In today’s Iran, the food served in restaurants is often but a small sampling of the dishes enjoyed in native homes, which suggests how rich and varied this cuisine is. When most Westerners think of Iranian cookery, they think of meat kabobs. But for centuries, Persians have eaten meat sparingly, if at all. At home, they prepare a wide variety of grains, vegetables and fruit dishes little known outside their own country.
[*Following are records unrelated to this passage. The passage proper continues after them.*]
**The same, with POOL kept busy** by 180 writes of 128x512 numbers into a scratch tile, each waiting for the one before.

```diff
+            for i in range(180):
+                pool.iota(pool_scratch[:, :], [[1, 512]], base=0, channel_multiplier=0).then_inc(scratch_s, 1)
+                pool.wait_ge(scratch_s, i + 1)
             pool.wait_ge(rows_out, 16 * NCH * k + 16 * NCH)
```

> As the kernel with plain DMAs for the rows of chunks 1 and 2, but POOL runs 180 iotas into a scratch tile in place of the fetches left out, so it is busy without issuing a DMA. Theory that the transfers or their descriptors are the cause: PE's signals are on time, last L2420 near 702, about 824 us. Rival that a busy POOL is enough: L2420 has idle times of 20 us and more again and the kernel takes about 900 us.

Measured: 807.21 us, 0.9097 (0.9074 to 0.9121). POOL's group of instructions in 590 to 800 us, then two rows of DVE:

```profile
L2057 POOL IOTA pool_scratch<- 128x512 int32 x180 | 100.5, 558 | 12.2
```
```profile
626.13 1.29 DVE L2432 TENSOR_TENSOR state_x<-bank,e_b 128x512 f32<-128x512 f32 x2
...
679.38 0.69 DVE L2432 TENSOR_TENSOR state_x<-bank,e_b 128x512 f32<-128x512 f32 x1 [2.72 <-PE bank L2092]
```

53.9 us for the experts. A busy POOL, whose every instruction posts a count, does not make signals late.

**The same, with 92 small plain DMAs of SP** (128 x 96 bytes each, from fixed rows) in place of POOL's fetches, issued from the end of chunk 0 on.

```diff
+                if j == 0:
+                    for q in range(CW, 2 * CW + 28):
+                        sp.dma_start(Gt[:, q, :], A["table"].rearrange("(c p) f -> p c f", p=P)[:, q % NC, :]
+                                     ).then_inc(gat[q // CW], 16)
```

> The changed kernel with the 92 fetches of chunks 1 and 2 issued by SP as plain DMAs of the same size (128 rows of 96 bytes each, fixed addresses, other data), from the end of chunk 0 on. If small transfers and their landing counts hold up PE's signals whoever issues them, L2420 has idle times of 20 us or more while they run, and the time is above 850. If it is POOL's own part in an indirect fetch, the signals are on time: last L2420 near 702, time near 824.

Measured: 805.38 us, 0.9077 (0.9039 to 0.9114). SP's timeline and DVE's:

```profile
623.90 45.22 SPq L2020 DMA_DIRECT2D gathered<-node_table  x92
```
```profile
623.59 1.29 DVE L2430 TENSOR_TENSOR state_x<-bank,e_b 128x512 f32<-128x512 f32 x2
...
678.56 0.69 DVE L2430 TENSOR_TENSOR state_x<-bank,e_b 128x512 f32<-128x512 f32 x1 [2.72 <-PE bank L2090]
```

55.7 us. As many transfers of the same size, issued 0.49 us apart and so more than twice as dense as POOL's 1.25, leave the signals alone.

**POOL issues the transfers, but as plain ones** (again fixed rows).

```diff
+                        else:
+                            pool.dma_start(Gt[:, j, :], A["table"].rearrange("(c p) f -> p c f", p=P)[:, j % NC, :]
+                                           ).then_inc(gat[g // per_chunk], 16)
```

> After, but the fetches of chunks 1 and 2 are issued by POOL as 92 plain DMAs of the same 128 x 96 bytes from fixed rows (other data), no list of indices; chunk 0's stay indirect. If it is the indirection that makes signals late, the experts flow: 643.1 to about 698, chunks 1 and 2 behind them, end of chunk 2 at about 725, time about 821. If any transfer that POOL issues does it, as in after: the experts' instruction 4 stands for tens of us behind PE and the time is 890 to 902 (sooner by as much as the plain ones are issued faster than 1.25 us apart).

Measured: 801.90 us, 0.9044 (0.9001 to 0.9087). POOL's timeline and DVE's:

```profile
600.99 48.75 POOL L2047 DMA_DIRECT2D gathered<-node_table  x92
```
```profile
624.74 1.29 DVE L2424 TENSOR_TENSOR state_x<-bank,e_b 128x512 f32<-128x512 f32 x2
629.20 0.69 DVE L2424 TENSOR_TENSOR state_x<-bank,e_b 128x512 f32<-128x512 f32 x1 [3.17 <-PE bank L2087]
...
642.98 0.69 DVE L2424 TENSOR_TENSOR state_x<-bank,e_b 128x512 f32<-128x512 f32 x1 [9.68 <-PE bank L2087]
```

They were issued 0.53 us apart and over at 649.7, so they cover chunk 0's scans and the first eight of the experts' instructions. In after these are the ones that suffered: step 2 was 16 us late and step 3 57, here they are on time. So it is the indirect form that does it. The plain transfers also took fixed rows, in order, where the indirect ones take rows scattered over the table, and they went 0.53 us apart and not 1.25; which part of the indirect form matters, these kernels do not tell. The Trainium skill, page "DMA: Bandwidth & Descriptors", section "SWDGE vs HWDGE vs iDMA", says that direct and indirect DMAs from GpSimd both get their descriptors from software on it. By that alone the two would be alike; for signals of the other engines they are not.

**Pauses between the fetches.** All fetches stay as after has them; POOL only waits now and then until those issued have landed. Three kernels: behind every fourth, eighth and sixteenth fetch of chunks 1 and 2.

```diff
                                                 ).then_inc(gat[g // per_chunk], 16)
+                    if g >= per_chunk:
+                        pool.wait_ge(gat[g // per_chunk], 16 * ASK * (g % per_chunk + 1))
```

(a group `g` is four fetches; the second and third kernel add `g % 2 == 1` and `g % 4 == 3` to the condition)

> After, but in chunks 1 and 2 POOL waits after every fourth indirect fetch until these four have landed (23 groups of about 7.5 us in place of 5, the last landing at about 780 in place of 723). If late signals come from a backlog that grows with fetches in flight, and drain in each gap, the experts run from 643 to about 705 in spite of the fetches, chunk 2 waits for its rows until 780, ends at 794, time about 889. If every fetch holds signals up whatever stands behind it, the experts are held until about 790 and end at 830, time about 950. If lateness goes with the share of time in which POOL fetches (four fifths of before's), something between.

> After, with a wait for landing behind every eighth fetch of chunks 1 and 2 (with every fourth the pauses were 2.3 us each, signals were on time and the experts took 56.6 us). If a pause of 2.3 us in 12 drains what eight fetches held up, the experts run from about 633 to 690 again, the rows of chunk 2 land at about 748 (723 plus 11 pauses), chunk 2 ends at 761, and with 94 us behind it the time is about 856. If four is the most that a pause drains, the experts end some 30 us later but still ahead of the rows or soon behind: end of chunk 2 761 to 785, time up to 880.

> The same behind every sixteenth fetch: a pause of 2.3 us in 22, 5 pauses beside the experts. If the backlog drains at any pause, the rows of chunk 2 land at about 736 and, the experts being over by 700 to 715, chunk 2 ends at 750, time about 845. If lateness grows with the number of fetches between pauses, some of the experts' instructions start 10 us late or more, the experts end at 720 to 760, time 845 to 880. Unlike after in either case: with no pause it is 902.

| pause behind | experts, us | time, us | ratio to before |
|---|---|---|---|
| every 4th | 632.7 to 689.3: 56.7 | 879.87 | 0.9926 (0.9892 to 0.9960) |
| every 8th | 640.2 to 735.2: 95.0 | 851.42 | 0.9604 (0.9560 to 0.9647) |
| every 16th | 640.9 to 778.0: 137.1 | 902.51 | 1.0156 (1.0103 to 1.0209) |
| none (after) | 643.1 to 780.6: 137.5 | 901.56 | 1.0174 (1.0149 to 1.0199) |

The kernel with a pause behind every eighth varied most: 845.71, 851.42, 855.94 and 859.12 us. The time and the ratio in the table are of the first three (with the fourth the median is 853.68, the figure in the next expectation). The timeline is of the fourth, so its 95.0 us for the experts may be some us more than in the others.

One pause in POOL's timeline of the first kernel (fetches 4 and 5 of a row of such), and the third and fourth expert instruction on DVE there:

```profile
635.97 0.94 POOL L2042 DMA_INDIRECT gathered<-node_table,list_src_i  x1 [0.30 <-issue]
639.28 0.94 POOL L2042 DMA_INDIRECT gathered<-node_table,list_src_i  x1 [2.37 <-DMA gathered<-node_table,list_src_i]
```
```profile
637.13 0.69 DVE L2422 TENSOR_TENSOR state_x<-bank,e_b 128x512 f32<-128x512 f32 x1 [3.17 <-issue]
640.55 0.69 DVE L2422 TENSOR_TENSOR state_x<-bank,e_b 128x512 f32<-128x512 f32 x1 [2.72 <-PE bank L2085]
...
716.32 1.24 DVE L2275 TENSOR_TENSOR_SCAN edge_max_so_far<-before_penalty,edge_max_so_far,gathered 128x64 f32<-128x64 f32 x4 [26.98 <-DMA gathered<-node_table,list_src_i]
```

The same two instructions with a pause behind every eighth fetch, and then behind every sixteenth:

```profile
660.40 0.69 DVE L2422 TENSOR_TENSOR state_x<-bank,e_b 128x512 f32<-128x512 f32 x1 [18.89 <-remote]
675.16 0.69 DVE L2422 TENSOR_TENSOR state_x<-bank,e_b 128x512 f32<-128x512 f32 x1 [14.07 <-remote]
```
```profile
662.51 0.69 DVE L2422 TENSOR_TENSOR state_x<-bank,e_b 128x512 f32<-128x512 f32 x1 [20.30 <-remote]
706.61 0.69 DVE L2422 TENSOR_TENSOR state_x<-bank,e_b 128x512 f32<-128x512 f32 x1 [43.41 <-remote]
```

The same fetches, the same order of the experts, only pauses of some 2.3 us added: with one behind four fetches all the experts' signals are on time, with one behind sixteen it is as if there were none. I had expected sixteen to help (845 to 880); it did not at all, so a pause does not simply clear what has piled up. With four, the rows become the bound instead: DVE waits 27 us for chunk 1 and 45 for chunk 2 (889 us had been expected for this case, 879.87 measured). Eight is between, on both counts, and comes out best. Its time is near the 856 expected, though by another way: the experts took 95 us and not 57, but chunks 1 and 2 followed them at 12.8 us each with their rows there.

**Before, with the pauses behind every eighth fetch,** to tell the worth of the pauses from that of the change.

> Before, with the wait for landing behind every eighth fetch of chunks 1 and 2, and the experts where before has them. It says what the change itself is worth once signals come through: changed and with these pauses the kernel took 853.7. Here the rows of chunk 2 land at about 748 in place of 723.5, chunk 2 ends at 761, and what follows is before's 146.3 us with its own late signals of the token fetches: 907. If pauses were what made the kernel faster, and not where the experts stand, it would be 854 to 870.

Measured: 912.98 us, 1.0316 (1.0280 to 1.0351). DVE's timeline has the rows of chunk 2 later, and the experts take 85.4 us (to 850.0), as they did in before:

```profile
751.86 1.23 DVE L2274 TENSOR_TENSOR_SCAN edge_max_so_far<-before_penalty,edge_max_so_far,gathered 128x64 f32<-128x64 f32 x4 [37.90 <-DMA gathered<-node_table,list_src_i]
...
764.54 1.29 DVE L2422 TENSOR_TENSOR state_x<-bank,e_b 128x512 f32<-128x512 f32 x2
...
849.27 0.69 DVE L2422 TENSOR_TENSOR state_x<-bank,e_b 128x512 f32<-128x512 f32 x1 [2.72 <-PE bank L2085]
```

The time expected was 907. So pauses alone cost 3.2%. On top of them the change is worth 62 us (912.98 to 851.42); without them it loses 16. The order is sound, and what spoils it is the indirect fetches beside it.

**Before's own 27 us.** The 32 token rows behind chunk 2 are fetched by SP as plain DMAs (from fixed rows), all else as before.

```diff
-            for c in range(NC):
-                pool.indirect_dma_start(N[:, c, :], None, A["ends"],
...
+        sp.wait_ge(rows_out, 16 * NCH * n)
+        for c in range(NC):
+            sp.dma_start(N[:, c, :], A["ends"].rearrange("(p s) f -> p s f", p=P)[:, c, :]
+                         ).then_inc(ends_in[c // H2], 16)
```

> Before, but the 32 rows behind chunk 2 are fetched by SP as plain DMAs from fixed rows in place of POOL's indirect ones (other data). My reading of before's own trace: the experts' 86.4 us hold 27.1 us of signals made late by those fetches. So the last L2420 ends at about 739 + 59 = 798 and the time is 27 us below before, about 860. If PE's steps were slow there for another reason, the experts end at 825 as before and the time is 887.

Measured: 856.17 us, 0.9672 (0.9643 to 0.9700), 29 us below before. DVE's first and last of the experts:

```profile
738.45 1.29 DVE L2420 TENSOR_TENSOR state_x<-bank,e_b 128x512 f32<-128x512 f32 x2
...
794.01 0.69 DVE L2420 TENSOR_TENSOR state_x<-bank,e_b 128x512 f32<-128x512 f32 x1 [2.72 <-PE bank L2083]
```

Persians’ early religious influences encouraged vegetarianism, but so did economic hardship. Few villagers and even fewer nomads could afford meat or fancy foods of any kind, so simplicity ruled. The herbs and spices that first brought traders along the Silk Road centuries before Marco Polo set out from his native Venice made the humblest fare flavorful. Vegetables were fried in olive oil or ghee (clarified butter), or were stewed, baked, stuffed, pickled or eaten raw.

Most vegetables common in Iranian cooking are readily available in American supermarkets today, and Persian meals, arrayed on serve-yourself buffets, are masterpieces of simplicity—and contain a wide range of grain, vegetable and fruit dishes.

Directly on the table or on a sofreh—a cotton cover embroidered with prayers and poems usually spread over a Persian carpet on the floor—there will always be bread, cheese, raw vegetables, nuts, fresh herbs, bowls of yogurt and raw or sautéed vegetable mixtures called borani. There are blends of vinegar or lime juice and vegetables (torshi-e hazeri), egg and vegetable frittatas (kuku), soups (ash), and rice topped with vegetable and fruit braises (khoresh). Desserts include pastries and puddings (shirini), seasonal fruits such as melon, even bowls of cooked beans, nuts, raisins, pickles and honey, all served with a sweet drink called sharbat.

A simple, everyday dish is bread and cheese—called nan-o panir-o sabzi khordan—which consists of a slice of warm flatbread and a thin slice of crispy Persian cucumber. This is sprinkled with coarse salt, topped with a slice of goat cheese and a piece of toasted walnut and garnished with a handful of aromatic fresh herbs. Combined with fruit, the bread and cheese serves as a whole meal for many Iranians. For the more affluent, it is an accompaniment to a more elaborate, multi-course meal and serves as a treat when unexpected guests or family members drop in. One rule, however: People serve themselves and eat the food in no particular order of courses.

Instead of saying “Bon appétit,” say “nush-e jan,” or “food of life.” Happy cooking, Persian style.